**WHAT YOU ARE ASKED TO DO**
Write out the entries once more, exactly as they appear.
[Start of section]
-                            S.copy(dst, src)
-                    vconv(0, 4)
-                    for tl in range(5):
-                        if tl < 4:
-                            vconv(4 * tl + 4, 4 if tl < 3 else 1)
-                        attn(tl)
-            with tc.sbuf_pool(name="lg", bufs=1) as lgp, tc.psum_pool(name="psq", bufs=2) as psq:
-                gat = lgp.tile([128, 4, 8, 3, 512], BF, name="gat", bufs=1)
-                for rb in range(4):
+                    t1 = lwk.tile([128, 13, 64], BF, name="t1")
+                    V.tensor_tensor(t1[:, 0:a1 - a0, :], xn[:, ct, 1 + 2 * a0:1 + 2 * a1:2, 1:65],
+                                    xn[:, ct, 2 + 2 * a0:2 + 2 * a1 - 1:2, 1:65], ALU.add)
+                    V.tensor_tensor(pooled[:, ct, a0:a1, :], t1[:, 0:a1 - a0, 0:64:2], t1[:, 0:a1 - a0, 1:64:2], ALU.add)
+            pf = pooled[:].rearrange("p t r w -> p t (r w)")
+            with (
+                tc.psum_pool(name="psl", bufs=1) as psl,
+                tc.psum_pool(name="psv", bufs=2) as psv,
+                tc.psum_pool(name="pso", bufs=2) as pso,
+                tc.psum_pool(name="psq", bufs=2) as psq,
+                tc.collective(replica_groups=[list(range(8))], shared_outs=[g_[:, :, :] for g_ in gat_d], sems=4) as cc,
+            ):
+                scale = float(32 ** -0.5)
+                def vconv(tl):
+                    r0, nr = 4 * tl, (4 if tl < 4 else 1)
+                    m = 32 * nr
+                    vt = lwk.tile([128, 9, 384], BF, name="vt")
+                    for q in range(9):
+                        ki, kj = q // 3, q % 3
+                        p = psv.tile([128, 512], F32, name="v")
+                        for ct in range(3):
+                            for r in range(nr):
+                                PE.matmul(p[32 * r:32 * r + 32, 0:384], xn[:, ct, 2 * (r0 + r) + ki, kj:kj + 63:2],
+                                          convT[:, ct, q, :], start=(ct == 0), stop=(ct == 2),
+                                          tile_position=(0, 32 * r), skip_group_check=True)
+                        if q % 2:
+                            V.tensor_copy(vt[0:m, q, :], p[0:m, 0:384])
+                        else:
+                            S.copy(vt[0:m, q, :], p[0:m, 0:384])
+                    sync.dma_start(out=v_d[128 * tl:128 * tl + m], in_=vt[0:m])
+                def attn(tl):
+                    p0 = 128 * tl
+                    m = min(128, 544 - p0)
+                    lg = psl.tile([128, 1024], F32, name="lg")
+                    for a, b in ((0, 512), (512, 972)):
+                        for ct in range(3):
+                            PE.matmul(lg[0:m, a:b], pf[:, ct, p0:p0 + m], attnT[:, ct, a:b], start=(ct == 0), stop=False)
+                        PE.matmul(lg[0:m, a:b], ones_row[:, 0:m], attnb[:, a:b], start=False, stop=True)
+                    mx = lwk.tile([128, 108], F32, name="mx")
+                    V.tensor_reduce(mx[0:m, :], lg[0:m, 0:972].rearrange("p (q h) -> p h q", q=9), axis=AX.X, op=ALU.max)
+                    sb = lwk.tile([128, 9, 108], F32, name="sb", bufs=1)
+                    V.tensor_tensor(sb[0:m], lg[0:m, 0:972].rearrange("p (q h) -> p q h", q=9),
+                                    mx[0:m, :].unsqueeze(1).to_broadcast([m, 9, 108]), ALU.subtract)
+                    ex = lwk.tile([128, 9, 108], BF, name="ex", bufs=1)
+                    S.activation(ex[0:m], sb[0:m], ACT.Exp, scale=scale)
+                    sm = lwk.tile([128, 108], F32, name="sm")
[End of section]
**WRITTEN SOLUTION**
-                            S.copy(dst, src)
-                    vconv(0, 4)
-                    for tl in range(5):
-                        if tl < 4:
-                            vconv(4 * tl + 4, 4 if tl < 3 else 1)
-                        attn(tl)
-            with tc.sbuf_pool(name="lg", bufs=1) as lgp, tc.psum_pool(name="psq", bufs=2) as psq:
-                gat = lgp.tile([128, 4, 8, 3, 512], BF, name="gat", bufs=1)
-                for rb in range(4):
+                    t1 = lwk.tile([128, 13, 64], BF, name="t1")
+                    V.tensor_tensor(t1[:, 0:a1 - a0, :], xn[:, ct, 1 + 2 * a0:1 + 2 * a1:2, 1:65],
+                                    xn[:, ct, 2 + 2 * a0:2 + 2 * a1 - 1:2, 1:65], ALU.add)
+                    V.tensor_tensor(pooled[:, ct, a0:a1, :], t1[:, 0:a1 - a0, 0:64:2], t1[:, 0:a1 - a0, 1:64:2], ALU.add)
+            pf = pooled[:].rearrange("p t r w -> p t (r w)")
+            with (
+                tc.psum_pool(name="psl", bufs=1) as psl,
+                tc.psum_pool(name="psv", bufs=2) as psv,
+                tc.psum_pool(name="pso", bufs=2) as pso,
+                tc.psum_pool(name="psq", bufs=2) as psq,
+                tc.collective(replica_groups=[list(range(8))], shared_outs=[g_[:, :, :] for g_ in gat_d], sems=4) as cc,
+            ):
+                scale = float(32 ** -0.5)
+                def vconv(tl):
+                    r0, nr = 4 * tl, (4 if tl < 4 else 1)
+                    m = 32 * nr
+                    vt = lwk.tile([128, 9, 384], BF, name="vt")
+                    for q in range(9):
+                        ki, kj = q // 3, q % 3
+                        p = psv.tile([128, 512], F32, name="v")
+                        for ct in range(3):
+                            for r in range(nr):
+                                PE.matmul(p[32 * r:32 * r + 32, 0:384], xn[:, ct, 2 * (r0 + r) + ki, kj:kj + 63:2],
+                                          convT[:, ct, q, :], start=(ct == 0), stop=(ct == 2),
+                                          tile_position=(0, 32 * r), skip_group_check=True)
+                        if q % 2:
+                            V.tensor_copy(vt[0:m, q, :], p[0:m, 0:384])
+                        else:
+                            S.copy(vt[0:m, q, :], p[0:m, 0:384])
+                    sync.dma_start(out=v_d[128 * tl:128 * tl + m], in_=vt[0:m])
+                def attn(tl):
+                    p0 = 128 * tl
+                    m = min(128, 544 - p0)
+                    lg = psl.tile([128, 1024], F32, name="lg")
+                    for a, b in ((0, 512), (512, 972)):
+                        for ct in range(3):
+                            PE.matmul(lg[0:m, a:b], pf[:, ct, p0:p0 + m], attnT[:, ct, a:b], start=(ct == 0), stop=False)
+                        PE.matmul(lg[0:m, a:b], ones_row[:, 0:m], attnb[:, a:b], start=False, stop=True)
+                    mx = lwk.tile([128, 108], F32, name="mx")
+                    V.tensor_reduce(mx[0:m, :], lg[0:m, 0:972].rearrange("p (q h) -> p h q", q=9), axis=AX.X, op=ALU.max)
+                    sb = lwk.tile([128, 9, 108], F32, name="sb", bufs=1)
+                    V.tensor_tensor(sb[0:m], lg[0:m, 0:972].rearrange("p (q h) -> p q h", q=9),
+                                    mx[0:m, :].unsqueeze(1).to_broadcast([m, 9, 108]), ALU.subtract)
+                    ex = lwk.tile([128, 9, 108], BF, name="ex", bufs=1)
+                    S.activation(ex[0:m], sb[0:m], ACT.Exp, scale=scale)
+                    sm = lwk.tile([128, 108], F32, name="sm")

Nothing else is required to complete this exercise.